-- ACTION ITEM --
Every line that contains the word "spin" is to be copied from the listing.

-- DATASET EXTRACT --
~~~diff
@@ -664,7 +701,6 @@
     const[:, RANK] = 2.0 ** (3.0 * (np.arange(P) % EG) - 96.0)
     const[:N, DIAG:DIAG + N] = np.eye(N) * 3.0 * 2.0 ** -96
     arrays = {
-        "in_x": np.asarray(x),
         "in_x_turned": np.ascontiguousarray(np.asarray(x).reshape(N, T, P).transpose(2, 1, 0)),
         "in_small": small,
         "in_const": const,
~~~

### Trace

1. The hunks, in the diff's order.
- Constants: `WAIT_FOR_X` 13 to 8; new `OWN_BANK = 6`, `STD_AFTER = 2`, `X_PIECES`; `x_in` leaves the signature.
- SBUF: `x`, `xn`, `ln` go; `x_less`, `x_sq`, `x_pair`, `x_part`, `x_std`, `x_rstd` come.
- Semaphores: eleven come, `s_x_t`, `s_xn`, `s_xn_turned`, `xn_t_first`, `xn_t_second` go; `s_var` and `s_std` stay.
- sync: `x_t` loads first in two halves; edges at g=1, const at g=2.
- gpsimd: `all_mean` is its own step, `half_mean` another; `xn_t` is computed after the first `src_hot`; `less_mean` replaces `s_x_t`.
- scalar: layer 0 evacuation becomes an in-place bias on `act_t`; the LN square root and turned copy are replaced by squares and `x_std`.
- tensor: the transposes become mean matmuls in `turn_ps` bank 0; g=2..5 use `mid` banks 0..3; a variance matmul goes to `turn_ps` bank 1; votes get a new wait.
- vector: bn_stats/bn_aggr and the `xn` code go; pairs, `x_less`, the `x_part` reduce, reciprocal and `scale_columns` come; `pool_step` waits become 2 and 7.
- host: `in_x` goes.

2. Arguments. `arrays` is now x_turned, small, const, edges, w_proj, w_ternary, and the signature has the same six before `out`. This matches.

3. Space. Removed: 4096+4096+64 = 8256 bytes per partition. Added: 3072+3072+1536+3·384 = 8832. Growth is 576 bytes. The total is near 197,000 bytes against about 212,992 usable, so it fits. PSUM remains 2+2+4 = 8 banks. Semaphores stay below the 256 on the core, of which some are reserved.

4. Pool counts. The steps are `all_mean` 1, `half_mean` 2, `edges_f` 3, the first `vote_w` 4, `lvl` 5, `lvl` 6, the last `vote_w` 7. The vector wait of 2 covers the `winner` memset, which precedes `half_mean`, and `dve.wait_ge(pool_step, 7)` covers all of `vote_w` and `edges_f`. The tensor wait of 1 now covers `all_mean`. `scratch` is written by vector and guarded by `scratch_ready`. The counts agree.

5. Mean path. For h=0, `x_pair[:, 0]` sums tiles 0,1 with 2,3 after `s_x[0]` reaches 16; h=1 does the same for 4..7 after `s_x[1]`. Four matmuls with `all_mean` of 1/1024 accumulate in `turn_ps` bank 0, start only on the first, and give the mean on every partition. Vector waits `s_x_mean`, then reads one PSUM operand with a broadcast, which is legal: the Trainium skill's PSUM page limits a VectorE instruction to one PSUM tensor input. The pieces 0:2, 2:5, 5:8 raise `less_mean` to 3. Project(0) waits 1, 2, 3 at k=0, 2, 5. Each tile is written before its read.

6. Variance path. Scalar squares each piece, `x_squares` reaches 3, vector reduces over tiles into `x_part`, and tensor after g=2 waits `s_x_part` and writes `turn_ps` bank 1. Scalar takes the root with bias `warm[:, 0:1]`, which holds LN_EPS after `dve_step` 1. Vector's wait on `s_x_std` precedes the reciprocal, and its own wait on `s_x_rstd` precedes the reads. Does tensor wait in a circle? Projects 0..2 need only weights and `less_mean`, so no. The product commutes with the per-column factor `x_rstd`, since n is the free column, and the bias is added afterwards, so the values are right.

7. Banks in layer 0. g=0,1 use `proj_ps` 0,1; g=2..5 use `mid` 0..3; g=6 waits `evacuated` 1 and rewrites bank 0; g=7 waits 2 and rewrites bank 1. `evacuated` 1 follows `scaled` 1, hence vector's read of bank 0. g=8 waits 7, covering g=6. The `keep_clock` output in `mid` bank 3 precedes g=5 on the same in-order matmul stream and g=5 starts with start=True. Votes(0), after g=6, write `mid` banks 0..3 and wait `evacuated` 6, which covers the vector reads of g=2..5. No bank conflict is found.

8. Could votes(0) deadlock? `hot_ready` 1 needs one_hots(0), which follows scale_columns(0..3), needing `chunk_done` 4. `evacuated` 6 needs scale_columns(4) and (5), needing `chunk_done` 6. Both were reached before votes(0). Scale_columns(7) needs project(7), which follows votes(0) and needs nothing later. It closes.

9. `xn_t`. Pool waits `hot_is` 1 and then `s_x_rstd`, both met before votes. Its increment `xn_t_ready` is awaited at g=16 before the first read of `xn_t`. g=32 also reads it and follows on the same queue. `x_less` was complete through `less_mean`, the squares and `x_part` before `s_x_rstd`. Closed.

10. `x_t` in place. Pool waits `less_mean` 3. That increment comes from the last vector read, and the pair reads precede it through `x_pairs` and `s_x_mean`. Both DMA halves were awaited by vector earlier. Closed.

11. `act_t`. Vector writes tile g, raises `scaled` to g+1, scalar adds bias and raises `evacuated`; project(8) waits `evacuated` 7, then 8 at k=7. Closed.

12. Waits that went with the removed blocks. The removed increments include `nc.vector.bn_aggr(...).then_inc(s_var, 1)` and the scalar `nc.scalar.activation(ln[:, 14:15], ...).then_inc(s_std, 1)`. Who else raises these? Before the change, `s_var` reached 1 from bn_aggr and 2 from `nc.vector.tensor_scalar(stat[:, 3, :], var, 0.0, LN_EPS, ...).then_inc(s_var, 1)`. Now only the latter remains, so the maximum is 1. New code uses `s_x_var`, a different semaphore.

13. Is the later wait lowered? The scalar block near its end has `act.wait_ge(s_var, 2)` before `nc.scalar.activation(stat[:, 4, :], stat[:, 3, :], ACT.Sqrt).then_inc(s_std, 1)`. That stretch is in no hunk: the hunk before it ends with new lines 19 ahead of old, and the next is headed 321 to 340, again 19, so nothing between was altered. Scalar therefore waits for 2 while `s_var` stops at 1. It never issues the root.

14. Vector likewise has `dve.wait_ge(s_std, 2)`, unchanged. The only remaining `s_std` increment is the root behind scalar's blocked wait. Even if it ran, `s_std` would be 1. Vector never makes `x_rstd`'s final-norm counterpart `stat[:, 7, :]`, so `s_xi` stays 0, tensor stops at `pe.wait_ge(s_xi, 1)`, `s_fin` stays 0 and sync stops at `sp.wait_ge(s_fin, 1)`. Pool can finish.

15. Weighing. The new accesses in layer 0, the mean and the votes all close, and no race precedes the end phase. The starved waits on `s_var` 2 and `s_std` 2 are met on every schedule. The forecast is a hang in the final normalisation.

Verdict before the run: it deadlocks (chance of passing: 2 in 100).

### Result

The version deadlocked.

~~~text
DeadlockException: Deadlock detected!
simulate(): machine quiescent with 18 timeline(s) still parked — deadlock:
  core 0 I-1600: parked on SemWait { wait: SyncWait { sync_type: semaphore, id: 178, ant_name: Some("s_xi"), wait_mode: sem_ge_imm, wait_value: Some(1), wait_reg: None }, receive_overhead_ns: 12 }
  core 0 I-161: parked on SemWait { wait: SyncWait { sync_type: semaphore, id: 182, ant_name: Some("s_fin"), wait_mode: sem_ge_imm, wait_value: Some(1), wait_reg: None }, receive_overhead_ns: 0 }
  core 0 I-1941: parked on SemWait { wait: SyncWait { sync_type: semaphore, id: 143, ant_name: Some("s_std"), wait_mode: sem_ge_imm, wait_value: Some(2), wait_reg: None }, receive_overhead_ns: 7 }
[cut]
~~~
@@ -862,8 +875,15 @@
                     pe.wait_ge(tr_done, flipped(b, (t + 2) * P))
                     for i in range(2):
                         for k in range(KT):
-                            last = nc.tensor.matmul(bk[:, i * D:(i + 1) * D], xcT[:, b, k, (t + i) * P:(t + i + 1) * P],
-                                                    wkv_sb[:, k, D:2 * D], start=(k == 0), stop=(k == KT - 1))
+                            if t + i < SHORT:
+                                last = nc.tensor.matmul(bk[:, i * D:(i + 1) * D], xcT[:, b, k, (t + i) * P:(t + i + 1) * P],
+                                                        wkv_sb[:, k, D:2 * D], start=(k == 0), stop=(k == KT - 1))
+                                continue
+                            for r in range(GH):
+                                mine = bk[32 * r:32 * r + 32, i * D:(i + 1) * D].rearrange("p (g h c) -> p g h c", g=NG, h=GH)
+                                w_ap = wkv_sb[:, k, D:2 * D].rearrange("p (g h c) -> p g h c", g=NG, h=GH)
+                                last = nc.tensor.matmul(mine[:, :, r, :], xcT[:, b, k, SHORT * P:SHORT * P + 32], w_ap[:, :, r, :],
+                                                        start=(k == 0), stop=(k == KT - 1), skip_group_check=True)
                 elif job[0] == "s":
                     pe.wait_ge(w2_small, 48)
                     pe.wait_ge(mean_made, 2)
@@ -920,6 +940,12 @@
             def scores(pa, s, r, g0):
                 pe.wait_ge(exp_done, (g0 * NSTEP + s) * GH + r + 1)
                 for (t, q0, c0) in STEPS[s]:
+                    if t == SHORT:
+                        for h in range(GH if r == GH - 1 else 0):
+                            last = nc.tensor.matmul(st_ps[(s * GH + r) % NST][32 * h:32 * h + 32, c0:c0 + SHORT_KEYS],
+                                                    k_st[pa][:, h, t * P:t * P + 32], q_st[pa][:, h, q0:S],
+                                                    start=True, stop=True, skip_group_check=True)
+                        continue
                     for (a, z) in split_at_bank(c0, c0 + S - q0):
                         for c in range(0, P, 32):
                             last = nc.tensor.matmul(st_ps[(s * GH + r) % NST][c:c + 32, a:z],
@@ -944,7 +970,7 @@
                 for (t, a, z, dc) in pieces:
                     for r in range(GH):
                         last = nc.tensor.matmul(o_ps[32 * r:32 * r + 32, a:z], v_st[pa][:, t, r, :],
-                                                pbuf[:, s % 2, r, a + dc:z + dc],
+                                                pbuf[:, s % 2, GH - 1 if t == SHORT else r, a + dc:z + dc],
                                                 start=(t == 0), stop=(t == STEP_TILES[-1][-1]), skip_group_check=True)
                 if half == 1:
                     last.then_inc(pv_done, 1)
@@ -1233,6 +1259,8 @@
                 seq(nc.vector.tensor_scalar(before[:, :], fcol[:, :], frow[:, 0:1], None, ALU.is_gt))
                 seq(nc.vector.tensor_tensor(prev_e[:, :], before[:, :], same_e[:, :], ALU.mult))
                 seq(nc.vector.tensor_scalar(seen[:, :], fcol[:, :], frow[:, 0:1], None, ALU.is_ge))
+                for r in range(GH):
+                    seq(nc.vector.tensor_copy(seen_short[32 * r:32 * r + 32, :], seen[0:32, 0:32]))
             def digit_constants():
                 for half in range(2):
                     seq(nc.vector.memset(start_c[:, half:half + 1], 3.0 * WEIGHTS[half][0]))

...

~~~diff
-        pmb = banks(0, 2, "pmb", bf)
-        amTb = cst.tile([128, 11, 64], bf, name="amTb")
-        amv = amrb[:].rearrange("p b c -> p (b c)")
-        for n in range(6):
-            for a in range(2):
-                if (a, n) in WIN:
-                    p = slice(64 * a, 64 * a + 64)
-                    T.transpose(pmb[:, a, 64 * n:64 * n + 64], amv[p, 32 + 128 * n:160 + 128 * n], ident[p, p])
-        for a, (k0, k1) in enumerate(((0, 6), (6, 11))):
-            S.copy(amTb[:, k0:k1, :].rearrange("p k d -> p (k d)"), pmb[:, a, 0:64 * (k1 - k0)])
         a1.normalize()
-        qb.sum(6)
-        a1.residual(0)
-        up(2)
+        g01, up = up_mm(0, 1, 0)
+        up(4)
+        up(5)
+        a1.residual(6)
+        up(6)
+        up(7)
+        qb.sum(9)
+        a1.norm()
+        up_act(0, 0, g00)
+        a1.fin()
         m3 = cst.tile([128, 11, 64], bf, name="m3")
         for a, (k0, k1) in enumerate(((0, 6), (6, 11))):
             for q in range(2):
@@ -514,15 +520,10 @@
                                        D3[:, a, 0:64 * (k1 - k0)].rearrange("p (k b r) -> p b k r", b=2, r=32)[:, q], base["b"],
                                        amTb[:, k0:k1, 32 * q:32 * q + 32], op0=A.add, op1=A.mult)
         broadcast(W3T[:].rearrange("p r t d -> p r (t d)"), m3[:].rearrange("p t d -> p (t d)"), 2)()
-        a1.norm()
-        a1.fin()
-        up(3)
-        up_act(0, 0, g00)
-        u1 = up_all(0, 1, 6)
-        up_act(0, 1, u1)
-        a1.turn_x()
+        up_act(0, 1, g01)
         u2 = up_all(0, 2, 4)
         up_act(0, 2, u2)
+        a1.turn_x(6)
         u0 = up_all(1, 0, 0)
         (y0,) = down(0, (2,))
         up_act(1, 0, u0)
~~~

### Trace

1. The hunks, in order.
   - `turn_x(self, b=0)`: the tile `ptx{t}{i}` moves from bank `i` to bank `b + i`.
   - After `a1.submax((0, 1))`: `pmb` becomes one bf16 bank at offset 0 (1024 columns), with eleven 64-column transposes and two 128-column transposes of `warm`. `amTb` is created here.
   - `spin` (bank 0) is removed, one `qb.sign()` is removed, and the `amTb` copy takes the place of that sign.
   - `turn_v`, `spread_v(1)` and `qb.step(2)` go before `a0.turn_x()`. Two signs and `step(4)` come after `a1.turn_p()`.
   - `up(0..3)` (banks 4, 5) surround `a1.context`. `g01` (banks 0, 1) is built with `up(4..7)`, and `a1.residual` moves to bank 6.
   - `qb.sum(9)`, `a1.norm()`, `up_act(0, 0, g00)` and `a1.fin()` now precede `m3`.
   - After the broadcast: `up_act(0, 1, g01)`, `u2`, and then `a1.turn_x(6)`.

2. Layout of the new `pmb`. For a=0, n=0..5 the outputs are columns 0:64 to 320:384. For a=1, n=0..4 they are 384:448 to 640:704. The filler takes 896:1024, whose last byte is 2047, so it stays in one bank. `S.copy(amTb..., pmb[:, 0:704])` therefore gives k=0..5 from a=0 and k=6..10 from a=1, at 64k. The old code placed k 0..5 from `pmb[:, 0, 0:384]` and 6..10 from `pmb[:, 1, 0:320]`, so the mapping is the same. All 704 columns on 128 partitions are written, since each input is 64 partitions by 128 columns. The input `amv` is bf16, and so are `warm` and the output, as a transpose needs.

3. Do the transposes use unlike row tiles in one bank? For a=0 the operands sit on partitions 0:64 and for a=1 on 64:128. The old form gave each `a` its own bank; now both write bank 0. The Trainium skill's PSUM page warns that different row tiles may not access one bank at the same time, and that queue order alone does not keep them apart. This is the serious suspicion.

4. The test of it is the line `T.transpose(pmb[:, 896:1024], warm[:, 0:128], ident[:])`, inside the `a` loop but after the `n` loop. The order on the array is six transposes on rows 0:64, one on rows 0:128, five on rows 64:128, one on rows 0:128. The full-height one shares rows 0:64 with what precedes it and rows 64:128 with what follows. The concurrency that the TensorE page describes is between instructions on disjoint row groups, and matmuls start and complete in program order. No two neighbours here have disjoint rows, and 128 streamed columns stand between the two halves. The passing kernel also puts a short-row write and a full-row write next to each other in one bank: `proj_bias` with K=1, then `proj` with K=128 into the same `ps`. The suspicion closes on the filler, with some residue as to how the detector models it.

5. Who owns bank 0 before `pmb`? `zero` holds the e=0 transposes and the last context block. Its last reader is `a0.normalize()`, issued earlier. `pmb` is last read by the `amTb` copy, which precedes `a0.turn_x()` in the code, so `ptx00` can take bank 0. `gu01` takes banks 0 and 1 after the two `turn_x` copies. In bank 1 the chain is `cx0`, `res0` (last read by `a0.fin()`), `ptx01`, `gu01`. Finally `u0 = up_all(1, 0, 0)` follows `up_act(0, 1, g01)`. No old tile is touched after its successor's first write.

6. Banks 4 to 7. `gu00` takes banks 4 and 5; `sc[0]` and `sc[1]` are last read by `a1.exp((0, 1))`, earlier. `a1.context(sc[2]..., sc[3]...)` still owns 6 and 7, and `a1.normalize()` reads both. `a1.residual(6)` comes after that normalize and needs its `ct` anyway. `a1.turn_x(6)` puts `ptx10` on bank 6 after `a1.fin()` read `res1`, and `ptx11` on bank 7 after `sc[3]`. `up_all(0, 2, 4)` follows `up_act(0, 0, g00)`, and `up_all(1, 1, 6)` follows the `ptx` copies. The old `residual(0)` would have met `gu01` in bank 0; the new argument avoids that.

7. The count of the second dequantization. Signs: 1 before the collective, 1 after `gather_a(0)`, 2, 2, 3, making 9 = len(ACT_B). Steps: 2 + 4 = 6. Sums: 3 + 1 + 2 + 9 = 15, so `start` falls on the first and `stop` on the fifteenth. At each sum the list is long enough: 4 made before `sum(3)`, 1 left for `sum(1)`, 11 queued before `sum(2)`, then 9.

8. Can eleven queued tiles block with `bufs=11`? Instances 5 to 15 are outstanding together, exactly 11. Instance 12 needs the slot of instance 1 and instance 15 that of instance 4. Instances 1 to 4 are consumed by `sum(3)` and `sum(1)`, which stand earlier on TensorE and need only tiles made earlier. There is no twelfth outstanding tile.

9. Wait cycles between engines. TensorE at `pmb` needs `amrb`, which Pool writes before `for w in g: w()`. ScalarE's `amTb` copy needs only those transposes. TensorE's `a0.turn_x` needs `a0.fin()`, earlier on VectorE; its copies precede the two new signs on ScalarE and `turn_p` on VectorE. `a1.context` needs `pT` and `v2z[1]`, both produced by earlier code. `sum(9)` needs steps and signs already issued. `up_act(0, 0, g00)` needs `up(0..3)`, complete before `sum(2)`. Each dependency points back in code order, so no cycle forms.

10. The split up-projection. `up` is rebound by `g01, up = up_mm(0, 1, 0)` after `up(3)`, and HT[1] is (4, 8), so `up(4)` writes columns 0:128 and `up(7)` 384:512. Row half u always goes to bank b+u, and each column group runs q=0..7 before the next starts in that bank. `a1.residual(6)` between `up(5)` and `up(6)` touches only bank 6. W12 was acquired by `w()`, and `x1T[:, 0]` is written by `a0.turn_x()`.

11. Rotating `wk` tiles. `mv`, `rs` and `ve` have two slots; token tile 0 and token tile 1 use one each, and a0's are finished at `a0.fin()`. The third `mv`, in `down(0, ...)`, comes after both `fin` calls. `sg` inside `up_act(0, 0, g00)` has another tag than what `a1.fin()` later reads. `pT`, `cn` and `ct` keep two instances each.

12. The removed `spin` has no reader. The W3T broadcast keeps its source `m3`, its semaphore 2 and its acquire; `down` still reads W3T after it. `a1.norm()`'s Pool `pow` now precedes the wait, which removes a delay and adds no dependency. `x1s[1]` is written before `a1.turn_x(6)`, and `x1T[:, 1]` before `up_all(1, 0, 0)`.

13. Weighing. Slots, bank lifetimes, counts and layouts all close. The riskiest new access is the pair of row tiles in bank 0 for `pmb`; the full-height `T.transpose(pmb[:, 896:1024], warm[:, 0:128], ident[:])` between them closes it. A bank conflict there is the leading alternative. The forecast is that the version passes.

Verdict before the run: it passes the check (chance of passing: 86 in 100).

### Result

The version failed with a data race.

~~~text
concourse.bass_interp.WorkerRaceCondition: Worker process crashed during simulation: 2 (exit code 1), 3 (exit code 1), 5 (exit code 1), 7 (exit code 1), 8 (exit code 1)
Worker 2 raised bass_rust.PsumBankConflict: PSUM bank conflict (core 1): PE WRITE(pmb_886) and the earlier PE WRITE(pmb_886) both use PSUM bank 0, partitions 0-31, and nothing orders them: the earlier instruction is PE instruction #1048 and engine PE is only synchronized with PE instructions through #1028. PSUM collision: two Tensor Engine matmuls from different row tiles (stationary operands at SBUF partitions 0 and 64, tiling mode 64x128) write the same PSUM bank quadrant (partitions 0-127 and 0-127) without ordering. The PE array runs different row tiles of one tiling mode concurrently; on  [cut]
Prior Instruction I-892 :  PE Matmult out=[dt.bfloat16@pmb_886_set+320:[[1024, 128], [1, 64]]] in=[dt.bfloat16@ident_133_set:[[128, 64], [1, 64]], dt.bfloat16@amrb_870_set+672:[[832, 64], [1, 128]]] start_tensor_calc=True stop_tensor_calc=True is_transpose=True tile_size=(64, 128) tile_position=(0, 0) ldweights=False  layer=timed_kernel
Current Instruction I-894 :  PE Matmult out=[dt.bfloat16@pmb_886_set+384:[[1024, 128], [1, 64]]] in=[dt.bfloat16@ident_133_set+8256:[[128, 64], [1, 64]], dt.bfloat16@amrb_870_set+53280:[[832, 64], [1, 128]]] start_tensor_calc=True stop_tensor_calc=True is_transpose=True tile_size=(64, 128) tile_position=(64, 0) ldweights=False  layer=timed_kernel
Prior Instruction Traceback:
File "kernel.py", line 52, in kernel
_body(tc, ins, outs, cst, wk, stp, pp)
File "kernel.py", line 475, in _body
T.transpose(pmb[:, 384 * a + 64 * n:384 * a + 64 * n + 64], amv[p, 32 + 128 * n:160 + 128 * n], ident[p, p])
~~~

-- RESULT --
   - `spin` (bank 0) is removed, one `qb.sign()` is removed, and the `amTb` copy takes the place of that sign.
12. The removed `spin` has no reader. The W3T broadcast keeps its source `m3`, its semaphore 2 and its acquire; `down` still reads W3T after it. `a1.norm()`'s Pool `pow` now precedes the wait, which removes a delay and adds no dependency. `x1s[1]` is written before `a1.turn_x(6)`, and `x1T[:, 1]` before `up_all(1, 0, 0)`.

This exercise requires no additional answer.